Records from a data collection
___
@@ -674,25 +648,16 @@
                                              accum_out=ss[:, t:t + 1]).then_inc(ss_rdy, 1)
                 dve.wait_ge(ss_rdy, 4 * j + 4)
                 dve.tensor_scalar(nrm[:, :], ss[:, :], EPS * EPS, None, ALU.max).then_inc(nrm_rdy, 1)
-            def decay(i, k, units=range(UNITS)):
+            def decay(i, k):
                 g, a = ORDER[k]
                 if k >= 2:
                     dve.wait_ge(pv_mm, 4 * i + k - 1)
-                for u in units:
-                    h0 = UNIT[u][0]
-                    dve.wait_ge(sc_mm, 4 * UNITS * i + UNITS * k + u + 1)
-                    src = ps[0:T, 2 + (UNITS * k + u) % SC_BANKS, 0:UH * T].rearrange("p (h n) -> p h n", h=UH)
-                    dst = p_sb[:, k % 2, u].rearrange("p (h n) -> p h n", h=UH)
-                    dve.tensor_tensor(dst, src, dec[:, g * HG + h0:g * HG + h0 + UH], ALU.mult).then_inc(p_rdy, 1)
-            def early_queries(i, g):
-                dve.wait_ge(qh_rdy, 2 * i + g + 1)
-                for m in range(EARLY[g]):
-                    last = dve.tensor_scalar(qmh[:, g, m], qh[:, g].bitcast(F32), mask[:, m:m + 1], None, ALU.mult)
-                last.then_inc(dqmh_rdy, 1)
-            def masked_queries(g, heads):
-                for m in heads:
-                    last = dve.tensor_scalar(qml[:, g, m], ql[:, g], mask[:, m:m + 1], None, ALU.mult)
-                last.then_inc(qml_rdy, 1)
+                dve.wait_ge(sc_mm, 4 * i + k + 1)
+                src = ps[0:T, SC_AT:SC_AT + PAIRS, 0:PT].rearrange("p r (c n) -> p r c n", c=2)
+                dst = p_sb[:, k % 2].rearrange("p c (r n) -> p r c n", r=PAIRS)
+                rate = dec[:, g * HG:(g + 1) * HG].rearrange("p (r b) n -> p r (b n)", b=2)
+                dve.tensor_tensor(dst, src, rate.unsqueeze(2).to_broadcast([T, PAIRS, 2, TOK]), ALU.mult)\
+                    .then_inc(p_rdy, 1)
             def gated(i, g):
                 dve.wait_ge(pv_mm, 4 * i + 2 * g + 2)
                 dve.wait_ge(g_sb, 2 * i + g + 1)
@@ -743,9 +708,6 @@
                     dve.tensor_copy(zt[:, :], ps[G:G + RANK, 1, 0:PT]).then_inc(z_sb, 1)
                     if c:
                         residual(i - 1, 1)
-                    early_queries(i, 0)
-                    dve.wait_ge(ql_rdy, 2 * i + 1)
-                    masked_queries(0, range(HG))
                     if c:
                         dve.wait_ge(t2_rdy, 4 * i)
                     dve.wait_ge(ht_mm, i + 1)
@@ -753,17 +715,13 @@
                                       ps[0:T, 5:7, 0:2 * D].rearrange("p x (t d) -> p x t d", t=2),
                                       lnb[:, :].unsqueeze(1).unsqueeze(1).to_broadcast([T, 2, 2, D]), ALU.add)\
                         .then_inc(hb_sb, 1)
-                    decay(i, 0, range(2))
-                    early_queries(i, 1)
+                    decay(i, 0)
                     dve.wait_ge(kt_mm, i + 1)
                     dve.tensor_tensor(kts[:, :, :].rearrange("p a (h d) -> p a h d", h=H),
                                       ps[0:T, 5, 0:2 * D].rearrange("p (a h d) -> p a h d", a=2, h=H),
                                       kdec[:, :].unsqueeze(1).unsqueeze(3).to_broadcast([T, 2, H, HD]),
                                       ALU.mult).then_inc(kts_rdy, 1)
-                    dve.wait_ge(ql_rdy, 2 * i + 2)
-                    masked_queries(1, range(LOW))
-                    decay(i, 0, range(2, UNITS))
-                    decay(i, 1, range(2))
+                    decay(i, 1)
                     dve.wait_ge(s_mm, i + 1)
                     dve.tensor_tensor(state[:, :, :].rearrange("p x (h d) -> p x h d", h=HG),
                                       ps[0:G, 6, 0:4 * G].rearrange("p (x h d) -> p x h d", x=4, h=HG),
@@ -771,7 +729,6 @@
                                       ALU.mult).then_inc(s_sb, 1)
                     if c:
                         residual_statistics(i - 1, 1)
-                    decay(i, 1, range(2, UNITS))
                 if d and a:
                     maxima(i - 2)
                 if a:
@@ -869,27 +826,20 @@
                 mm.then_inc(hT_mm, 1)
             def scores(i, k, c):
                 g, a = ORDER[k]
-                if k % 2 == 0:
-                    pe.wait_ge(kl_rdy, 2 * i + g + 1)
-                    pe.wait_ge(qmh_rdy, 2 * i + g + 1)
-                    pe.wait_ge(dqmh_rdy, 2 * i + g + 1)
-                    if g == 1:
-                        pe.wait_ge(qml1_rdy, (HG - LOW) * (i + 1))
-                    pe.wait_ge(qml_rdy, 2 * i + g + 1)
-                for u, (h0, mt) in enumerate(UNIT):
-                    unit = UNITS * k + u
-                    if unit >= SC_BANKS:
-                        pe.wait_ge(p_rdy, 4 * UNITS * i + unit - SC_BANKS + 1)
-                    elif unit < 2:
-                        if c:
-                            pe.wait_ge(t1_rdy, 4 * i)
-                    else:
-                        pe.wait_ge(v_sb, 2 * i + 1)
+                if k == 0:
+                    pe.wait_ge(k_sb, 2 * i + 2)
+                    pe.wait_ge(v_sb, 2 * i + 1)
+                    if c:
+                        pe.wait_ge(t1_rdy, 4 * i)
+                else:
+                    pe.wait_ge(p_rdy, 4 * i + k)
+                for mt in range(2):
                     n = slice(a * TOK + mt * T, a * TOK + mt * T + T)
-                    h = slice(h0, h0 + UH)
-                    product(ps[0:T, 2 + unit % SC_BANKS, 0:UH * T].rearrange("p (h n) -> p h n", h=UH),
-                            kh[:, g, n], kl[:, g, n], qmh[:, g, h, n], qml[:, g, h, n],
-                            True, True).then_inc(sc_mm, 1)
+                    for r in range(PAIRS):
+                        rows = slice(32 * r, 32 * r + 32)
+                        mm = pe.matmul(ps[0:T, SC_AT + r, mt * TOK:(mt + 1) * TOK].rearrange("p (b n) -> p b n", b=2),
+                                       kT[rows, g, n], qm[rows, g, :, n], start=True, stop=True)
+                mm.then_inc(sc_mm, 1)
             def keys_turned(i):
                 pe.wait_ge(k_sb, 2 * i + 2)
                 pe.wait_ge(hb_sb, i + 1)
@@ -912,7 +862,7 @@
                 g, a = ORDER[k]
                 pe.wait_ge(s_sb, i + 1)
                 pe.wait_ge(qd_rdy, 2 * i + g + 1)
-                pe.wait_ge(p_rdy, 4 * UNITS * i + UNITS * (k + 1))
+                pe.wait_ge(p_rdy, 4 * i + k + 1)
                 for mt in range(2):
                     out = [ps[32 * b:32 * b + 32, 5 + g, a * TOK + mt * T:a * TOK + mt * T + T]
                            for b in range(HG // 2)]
___
Which lines above run from the one containing "pe.wait_ge(qmh_rdy, 2 * i + g + 1)" to the one containing "u, (h0, mt)"? Give them again exactly, both ends included.

● Response:
-                    pe.wait_ge(qmh_rdy, 2 * i + g + 1)
-                    pe.wait_ge(dqmh_rdy, 2 * i + g + 1)
-                    if g == 1:
-                        pe.wait_ge(qml1_rdy, (HG - LOW) * (i + 1))
-                    pe.wait_ge(qml_rdy, 2 * i + g + 1)
-                for u, (h0, mt) in enumerate(UNIT):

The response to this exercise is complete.